Image: Treutlein et al

There's no such thing as a refrigerator for near-absolute zero, and the laser scheme is limited to, so far, systems of a mere several billion atoms—which is still smaller than a grain of sand. The atomic gas developed by Treutlein offers something a bit closer to the desired quantum fridge. The gas is created via the laser technique above and is still very, very small, but what the physicists discovered is that it can be used to supercool much bigger objects.

In this case, the object was a thin silicon membrane. This sort of membrane has the interesting property of behaving like a tiny drumhead, oscillating in time to the thermal vibrations of whatever energy state/temperature it happens to be in. It's a sort of measurement instrument in itself.

ABSOLUTE ZERO, OR THE FULLY STRANGE REALM JUST ABOVE IT, IS NO LONGER THE DISTANT CONCEPT IT ONCE WAS

The membrane in the experiment is linked to the atomic cloud via a laser beam, which is key. "To date, cooling with atoms and atomic ions has been used to cool other microscopic particles such as different atoms or molecular ions," Treutlein and team write. "In these experiments, the coolant and the target species thermalize through short-range collisional or electrostatic interactions in a trap. A large difference in their mass reduces the cooling performance, which has prevented extension to more massive objects."

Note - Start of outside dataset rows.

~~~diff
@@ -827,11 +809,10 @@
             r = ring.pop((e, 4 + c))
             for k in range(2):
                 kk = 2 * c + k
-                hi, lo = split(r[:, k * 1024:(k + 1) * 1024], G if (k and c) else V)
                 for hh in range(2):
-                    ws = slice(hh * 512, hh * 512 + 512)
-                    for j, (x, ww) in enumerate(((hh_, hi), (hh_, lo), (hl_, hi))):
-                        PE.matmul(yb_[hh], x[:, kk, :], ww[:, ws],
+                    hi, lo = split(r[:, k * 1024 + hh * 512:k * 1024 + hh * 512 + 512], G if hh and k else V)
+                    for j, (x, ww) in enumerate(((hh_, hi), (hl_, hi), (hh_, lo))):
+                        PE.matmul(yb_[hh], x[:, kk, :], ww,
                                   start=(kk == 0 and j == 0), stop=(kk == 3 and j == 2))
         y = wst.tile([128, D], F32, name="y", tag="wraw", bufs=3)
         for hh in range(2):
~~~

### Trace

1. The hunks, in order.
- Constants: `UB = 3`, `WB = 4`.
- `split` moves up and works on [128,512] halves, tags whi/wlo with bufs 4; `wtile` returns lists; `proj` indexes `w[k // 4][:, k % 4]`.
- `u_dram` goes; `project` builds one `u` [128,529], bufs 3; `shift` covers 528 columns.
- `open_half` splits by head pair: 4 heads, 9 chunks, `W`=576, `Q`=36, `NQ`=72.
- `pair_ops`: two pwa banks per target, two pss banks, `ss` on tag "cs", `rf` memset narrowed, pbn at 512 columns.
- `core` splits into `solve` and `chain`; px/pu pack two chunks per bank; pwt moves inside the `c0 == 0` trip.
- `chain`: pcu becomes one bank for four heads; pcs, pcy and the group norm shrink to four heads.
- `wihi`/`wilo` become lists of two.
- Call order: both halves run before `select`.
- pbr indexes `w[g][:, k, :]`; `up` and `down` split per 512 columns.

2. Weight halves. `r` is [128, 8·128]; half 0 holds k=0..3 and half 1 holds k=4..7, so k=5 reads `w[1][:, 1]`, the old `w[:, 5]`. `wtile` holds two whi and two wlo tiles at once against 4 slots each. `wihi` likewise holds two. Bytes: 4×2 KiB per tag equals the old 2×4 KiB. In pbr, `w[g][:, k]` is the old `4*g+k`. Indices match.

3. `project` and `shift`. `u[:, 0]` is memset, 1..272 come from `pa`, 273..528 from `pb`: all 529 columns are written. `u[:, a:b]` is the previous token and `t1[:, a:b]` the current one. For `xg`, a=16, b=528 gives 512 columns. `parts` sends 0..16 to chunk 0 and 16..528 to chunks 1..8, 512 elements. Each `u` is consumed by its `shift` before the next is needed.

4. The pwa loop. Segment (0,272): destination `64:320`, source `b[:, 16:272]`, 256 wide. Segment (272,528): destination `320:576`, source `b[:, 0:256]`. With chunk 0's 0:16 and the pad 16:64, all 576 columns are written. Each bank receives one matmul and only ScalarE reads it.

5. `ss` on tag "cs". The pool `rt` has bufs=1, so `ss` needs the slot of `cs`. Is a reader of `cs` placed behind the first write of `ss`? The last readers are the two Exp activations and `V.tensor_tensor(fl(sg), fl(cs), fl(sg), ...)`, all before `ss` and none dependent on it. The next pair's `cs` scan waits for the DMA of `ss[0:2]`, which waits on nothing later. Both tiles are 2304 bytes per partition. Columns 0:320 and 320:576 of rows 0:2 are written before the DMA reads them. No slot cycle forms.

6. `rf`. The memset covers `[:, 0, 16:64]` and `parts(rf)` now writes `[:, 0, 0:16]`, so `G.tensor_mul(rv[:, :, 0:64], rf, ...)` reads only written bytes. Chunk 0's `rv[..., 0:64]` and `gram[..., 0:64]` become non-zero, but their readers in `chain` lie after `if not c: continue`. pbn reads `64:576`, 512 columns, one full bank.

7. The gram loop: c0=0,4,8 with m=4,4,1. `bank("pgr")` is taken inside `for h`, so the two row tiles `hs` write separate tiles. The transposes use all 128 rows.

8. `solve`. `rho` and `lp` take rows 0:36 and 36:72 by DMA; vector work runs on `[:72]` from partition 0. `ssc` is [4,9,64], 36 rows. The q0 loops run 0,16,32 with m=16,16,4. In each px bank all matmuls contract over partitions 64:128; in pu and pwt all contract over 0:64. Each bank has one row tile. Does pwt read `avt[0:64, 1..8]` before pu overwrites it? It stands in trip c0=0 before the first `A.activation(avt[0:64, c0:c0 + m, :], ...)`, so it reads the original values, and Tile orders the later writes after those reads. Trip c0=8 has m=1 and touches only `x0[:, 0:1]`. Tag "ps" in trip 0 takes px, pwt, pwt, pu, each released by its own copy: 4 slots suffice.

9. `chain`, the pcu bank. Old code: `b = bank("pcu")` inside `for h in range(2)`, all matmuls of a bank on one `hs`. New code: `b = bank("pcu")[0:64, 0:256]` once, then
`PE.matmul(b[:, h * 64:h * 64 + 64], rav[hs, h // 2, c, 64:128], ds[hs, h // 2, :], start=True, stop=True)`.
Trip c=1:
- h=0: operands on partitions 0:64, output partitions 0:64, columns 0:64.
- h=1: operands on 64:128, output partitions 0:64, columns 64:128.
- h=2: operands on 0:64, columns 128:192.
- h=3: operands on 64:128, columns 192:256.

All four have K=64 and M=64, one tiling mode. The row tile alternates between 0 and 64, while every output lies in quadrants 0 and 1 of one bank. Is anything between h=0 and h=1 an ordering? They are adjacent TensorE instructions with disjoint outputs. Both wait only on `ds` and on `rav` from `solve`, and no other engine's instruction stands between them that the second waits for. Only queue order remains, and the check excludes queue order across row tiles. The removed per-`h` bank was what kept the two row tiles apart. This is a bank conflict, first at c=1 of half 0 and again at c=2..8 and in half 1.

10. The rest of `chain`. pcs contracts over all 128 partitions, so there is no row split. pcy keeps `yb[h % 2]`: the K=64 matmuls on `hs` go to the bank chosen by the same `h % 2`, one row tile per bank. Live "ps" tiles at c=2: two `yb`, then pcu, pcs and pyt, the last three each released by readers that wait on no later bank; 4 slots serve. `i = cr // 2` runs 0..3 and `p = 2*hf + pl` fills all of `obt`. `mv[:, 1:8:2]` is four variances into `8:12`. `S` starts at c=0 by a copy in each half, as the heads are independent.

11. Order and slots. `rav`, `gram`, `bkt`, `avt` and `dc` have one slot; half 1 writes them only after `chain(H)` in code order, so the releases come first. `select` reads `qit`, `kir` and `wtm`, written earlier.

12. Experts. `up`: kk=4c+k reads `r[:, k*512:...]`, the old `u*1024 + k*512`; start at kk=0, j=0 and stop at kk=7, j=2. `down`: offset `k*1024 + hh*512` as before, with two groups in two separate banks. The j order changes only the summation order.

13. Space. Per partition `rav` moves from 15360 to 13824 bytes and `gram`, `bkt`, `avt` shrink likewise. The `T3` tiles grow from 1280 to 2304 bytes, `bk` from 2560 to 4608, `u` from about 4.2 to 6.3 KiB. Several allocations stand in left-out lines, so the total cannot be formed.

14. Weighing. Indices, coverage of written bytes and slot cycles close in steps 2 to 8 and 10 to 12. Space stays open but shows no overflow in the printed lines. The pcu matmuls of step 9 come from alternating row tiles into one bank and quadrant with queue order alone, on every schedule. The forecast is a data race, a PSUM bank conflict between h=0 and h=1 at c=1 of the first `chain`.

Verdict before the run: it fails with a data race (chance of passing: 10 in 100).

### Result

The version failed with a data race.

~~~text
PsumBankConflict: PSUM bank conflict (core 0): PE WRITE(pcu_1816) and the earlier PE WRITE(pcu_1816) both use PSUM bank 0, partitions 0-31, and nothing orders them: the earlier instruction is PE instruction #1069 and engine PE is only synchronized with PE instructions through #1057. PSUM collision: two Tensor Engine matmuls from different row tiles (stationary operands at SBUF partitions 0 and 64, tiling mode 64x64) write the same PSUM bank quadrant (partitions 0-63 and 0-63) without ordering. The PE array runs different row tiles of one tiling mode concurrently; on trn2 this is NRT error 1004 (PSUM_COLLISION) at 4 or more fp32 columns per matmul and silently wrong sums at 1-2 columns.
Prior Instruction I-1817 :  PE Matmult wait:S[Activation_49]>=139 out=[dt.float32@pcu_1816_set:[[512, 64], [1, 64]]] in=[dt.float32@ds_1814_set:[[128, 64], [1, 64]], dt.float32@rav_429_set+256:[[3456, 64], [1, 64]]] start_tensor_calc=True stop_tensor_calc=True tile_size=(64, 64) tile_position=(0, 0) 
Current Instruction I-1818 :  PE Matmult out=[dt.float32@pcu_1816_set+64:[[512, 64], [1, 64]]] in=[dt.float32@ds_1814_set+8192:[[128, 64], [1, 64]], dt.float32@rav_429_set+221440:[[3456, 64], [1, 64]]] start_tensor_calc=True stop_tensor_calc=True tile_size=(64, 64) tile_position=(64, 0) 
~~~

Imagine the cloud having a certain resonance that filters the light in such a way that the membrane acquires that same resonance from the laser. At nearly a millimeter in size, this membrane is relatively enormous, many billions of times the size of the cloud. It's visible to the eye, yet able to behave as a quantum mechanical system, like the laser-cooled atoms in atomic clocks. The laser acts as a bridge of sorts, linking systems with vast differences in mass.

"The trick here is to concentrate the entire cooling power of the atoms on the desired vibrational mode of the membrane," explained Andreas Jöckel, one of the physicists behind the current study, in a statement. "The laser light exerts forces on the membrane and atoms. Vibration of the membrane changes the light force on the atoms and vice versa."

Absolute zero, or the fully strange realm just above it, is no longer the distant concept it once was. And it would seem neither is the quantum realm.